So I'm having some confusion with the definition of connectedness. I understand connectedness intuitively but the definition seems shady. A topological space $X$ is said to be disconnected if $X$ is the union of two or more nonempty disjoint open sets. $X$ is connected otherwise. So since $X=[0,1] \cup [2,3]$ is the union of two disjoint closed sets (not open) in the real numbers. So $X$ wouldn't be connected by this definition, since it is not the disjoint union of OPEN sets. But it is not path connected so... I feel like it shouldn't be connected. Thanks for the help and sorry if I'm overlooking something.

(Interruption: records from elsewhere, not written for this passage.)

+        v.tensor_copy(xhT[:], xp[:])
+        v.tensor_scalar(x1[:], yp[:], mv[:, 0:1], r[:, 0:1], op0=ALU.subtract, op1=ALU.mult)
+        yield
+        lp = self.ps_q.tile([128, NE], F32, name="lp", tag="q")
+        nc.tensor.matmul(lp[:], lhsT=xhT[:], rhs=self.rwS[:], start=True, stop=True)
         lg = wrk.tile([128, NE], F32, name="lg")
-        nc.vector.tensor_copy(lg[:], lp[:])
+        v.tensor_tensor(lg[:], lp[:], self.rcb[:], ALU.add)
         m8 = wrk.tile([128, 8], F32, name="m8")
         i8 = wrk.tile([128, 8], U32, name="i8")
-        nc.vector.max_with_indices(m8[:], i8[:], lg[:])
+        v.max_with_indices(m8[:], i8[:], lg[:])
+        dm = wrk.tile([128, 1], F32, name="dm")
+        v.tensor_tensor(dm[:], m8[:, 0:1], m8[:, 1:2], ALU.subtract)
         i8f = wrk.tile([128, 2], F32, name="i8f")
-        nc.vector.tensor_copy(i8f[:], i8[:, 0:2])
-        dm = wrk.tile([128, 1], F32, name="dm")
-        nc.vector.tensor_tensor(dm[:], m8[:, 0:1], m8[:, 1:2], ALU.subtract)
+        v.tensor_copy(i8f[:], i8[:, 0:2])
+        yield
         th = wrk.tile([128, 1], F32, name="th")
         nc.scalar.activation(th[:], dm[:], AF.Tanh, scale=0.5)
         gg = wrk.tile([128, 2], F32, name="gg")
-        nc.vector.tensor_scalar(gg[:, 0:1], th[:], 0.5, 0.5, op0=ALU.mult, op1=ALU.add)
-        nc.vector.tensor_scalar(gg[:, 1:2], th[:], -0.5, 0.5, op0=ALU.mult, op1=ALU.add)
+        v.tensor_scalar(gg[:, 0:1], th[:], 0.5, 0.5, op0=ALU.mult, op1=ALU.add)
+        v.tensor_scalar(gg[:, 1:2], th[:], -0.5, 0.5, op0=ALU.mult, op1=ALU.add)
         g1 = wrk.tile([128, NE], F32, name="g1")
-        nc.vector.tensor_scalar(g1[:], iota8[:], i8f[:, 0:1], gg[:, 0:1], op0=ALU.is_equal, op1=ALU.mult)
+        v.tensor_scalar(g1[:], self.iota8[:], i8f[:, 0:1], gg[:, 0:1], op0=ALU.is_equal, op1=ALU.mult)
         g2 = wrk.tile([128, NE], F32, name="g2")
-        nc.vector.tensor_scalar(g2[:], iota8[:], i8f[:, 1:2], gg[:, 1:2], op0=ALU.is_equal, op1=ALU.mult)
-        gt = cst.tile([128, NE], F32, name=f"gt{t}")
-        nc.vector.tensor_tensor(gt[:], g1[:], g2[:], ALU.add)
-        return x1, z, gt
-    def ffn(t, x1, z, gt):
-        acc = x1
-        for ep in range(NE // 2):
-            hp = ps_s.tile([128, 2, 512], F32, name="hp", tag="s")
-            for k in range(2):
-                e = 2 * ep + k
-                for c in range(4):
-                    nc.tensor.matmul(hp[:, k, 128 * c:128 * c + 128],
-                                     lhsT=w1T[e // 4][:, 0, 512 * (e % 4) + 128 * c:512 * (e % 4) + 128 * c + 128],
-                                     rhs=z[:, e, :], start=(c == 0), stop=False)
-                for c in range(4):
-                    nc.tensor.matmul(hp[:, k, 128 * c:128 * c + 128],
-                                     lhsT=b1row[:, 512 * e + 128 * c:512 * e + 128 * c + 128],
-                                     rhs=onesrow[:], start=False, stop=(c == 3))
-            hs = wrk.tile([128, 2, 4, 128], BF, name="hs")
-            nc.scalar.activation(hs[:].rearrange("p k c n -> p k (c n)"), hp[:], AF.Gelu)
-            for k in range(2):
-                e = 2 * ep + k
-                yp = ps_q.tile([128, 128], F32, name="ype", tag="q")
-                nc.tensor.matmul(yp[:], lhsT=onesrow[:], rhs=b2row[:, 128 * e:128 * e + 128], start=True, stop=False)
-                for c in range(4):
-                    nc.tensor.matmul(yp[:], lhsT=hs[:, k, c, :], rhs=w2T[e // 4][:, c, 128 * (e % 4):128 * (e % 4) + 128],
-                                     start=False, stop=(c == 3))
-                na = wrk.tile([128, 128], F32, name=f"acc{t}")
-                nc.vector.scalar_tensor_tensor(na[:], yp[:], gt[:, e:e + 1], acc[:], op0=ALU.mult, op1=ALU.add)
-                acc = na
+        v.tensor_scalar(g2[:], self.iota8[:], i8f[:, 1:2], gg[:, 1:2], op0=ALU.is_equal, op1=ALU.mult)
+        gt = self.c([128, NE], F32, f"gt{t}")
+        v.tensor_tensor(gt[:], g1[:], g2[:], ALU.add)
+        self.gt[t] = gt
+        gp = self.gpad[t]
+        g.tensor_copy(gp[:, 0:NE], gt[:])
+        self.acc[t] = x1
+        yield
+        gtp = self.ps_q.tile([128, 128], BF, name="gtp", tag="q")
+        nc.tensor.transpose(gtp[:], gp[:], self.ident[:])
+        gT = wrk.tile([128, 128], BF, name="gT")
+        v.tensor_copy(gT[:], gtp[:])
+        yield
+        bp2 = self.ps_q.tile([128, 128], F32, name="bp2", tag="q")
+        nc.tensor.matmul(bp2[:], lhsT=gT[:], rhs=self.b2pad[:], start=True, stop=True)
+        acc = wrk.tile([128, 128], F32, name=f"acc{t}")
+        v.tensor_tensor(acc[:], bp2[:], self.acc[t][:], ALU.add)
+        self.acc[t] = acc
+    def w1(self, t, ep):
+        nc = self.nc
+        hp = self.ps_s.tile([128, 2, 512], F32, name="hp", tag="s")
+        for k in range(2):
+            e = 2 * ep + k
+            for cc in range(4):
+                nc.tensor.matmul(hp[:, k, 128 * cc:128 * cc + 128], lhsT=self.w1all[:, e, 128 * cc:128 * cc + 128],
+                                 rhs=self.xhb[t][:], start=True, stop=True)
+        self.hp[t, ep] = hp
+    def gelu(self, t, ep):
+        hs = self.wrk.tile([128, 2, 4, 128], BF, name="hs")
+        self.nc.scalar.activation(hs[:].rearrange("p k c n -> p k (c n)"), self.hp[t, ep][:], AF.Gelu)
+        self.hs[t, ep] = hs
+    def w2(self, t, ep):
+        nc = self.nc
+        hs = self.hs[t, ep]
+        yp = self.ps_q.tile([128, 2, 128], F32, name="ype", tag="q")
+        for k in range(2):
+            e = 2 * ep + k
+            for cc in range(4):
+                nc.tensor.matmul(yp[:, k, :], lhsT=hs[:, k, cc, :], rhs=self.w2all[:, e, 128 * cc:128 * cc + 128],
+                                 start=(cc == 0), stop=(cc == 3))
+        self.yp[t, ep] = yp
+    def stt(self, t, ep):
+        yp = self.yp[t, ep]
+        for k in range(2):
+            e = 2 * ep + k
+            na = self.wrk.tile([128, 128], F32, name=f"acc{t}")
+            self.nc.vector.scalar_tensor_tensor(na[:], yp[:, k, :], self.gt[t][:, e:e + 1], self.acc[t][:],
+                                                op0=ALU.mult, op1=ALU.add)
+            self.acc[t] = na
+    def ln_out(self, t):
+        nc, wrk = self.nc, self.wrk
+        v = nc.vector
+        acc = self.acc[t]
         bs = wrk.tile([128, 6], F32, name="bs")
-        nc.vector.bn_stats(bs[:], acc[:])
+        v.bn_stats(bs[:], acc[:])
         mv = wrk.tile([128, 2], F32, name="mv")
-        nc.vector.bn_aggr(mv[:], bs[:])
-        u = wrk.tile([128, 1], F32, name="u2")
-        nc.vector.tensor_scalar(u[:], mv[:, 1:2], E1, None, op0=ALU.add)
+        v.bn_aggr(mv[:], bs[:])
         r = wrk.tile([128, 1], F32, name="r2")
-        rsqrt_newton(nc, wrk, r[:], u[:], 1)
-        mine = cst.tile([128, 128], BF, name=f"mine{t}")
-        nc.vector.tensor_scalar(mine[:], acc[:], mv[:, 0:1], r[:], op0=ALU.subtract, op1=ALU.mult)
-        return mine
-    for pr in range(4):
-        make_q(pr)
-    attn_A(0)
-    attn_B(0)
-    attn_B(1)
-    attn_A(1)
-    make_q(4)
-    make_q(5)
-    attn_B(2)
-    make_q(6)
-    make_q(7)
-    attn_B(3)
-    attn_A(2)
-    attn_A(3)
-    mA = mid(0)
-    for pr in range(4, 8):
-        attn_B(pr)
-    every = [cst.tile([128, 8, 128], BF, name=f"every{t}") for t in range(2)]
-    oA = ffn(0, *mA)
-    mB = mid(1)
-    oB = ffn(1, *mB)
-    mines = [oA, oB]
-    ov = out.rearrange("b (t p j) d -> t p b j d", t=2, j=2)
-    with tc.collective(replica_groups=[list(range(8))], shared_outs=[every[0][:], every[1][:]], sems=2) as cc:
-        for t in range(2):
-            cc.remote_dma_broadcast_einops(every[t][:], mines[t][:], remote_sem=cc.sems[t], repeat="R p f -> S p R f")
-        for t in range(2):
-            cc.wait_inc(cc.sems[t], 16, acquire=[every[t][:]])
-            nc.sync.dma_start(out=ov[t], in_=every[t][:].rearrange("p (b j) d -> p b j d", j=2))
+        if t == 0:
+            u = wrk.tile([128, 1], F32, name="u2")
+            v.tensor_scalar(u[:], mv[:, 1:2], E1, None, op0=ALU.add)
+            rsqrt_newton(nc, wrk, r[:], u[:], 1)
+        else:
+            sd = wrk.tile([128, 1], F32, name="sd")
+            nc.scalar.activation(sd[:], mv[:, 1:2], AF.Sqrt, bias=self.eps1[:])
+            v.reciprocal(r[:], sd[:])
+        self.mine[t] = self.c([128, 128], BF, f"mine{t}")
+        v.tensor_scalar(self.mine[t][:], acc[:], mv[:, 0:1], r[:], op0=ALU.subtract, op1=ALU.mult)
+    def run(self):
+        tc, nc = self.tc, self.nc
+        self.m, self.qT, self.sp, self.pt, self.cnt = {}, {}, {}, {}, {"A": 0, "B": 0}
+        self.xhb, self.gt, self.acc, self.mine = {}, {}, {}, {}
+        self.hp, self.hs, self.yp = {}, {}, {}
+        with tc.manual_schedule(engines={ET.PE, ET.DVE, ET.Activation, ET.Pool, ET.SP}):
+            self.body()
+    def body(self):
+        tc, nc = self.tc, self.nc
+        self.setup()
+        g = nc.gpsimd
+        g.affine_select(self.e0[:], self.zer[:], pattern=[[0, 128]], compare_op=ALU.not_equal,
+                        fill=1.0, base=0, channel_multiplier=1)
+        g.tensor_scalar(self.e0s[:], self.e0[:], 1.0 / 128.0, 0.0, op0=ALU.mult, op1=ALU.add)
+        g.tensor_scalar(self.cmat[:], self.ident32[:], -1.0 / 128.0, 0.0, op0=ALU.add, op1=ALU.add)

The subspace topology on $Y \subseteq X$ is defined so that a set $S \subseteq Y$ is open iff there is an open set $U \subseteq X$ such that $S = U \cap Y$.
A set $Y \subseteq X$ is disconnected iff it is the union of two disjoint sets which are open in the subspace topology on $Y$.
You're missing the "which are open in the subspace topology" in your reasoning. In the subspace topology on $[0,1] \cup [3,4]$, the sets $[0,1]$ and $[3,4]$ are open because they are $(-1, 2) \cap ([0,1] \cup [3,4])$ and $(2, 5) \cap ([0,1] \cup [3,4])$, for instance.